The crop of cotton in 1859 was astonishing— almost 2 billion pounds of clean fiber in 4 million bales. Slavery’s productivity was higher than ever— some 700 pounds per enslaved man, woman, and child in the cotton country, twenty-two times the rate in 1790.
The astounding increase in productivity was due to the ingenuity of the African American slaves; not because they were treated so well by their enslavers, but because they faced whippings, and worse, should they fail to meet their quotas. So they found ways to pick cotton with both hands, to pick it faster and to waste less motion in order to avoid the whip's lash. The quotas were increased regularly, creating a push system of labor, requiring ever-increasing productivity from the enslaved.
And thus untold amounts of mental labor, unknown breakthroughs of human creativity, were the keys to an astonishing increase in cotton production that required no machinery— save the whipping-machine, of course. With it, enslavers looted the riches of black folk’s minds, stole days and months and years and lifetimes, turned sweat, blood, and flesh into gold.
According to Baptist, during the Civil War, when demand for cotton far exceeded the supply, the federal government leased land on South Carolina's Sea Islands to northern entrepreneurs who would attempt to grow cotton using employees who were paid for their labor. Despite the experiments that included monthly wages and wages paid per pound of cotton picked, they were unable to achieve anything near the productivity of the slave labor camps.
The Half Has Never Been Told is a story that covers an immense amount of territory. Baptist includes the individual narratives of the enslaved people and letters from those whose wealth depended on the slave trade or slave labor. It is from one of those letters that we learn of the casualness with which women's sexual slavery is discussed. "Fancy" girls were sold for a price directly related to her light skin and sexual attractiveness.
Baptist also examines the tendency toward violence that was prevalent in the South as white men, in order to prove they were superior to the enslaved men, took offense at the any perceived slight to their honor. Duels to defend that honor distinguished them from the African American who, of course, was not allowed to defend himself or his loved ones.
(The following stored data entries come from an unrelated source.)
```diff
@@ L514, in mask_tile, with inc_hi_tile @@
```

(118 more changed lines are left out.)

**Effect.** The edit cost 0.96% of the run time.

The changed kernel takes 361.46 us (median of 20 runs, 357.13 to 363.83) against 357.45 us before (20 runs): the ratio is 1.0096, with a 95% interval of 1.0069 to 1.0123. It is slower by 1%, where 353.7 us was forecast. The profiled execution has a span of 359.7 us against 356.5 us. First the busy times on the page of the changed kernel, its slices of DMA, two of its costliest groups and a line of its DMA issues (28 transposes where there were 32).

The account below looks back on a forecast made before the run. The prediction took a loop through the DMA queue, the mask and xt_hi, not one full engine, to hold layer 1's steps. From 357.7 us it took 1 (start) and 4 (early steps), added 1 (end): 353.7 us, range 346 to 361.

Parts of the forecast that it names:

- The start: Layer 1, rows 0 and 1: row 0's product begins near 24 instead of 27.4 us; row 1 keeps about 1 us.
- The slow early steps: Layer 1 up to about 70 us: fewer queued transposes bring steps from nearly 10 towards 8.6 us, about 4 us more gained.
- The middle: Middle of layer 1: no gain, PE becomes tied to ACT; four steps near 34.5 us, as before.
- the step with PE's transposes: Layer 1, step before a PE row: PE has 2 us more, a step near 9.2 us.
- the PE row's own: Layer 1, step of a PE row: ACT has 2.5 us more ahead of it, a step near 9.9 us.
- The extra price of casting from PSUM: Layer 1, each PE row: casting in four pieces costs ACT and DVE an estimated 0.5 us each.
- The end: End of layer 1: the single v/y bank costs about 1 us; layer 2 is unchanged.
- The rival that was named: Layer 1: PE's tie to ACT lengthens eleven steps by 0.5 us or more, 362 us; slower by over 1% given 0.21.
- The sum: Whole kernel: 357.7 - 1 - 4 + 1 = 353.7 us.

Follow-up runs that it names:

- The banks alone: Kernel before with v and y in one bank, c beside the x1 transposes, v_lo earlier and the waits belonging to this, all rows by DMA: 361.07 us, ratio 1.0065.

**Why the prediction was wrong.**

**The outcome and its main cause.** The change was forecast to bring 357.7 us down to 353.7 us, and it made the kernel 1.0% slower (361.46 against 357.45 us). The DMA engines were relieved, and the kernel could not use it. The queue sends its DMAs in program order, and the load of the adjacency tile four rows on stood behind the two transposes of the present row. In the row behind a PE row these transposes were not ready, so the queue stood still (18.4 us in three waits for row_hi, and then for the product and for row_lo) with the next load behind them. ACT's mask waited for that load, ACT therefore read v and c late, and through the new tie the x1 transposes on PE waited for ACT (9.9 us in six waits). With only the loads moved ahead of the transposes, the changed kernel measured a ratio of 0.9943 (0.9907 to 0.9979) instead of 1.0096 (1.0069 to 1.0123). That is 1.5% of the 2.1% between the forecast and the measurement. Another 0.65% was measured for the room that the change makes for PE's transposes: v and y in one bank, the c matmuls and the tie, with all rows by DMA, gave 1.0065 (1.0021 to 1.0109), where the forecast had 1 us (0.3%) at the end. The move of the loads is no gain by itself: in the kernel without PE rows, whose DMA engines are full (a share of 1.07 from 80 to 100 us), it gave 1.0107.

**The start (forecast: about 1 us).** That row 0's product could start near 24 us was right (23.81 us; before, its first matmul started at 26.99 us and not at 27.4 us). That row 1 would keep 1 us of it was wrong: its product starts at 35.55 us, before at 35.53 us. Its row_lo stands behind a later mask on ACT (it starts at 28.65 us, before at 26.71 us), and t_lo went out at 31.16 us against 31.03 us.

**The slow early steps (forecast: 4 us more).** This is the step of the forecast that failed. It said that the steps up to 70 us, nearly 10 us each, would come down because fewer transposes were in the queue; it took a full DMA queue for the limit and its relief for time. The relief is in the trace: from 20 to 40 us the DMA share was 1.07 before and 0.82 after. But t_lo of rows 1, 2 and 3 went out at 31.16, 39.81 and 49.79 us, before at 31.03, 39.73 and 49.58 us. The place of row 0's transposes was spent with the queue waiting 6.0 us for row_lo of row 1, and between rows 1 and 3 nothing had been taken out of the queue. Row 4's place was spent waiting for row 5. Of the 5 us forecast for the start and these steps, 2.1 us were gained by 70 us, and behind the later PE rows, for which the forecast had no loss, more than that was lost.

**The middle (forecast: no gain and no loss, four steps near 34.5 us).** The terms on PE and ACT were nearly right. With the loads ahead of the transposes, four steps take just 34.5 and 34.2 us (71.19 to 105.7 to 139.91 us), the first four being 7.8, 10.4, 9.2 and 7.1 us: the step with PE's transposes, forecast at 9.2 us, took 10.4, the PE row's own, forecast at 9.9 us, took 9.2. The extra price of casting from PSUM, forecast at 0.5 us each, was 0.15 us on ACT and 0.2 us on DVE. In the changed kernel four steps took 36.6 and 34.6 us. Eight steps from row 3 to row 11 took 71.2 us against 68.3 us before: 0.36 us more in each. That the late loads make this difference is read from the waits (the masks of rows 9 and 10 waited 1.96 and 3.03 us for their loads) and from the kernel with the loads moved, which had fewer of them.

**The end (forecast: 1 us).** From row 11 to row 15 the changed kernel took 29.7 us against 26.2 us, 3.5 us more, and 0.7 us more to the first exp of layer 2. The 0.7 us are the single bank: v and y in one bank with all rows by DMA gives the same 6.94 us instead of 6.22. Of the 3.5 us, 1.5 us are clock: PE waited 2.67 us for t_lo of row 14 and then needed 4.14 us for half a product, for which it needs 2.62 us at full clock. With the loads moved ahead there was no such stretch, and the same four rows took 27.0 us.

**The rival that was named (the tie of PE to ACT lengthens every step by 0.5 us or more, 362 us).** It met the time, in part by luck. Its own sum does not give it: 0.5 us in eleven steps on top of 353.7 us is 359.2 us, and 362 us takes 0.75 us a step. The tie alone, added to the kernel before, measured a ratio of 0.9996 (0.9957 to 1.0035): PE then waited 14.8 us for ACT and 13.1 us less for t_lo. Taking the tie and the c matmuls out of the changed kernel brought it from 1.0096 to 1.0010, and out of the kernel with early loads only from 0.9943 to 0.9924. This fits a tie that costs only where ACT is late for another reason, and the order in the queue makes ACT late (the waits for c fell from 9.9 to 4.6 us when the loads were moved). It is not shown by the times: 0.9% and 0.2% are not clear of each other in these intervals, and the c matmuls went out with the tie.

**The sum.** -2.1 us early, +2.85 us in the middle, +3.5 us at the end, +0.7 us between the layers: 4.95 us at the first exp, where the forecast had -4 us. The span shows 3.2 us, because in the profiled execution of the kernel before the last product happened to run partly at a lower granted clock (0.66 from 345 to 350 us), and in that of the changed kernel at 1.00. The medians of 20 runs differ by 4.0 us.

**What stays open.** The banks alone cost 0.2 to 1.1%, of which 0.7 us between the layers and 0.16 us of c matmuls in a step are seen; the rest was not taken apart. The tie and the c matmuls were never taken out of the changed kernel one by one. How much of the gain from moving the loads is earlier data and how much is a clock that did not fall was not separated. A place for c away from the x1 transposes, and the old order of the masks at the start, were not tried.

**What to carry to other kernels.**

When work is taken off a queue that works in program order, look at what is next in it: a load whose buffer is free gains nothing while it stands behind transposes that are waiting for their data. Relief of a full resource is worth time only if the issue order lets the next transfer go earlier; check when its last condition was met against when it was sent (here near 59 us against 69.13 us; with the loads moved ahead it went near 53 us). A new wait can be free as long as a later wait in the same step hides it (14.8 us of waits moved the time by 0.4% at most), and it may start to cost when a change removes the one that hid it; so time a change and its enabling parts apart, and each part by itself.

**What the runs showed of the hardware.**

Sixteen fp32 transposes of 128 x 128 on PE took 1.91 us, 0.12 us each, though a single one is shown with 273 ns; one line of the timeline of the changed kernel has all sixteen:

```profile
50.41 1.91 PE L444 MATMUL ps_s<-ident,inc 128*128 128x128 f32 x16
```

He draws other parallels to today while exploring the causes of the Panic of 1837, including the lessening of financial regulations, the creation of new financial instruments and the belief that cotton prices must always rise in defiance of the laws of supply and demand.
An excerpt from The Half Has Never Been Told was published by Salon, and can be found online.
If unregulated capitalism succeeds wildly only through theft and torture, should we not be regulating it more closely? Should we not take steps to insure that the theft of wages is never again allowed to happen?
And if the Koch brothers, and the Waltons, and so many other Americans can live off of the wealth created by their ancestors, isn't something owing to the heirs of the African Americans who created the wealth of this nation?
Perhaps this is what The Economist is hoping we won't talk about, being distracted as we are, by a review that suggests that reality has a liberal bias.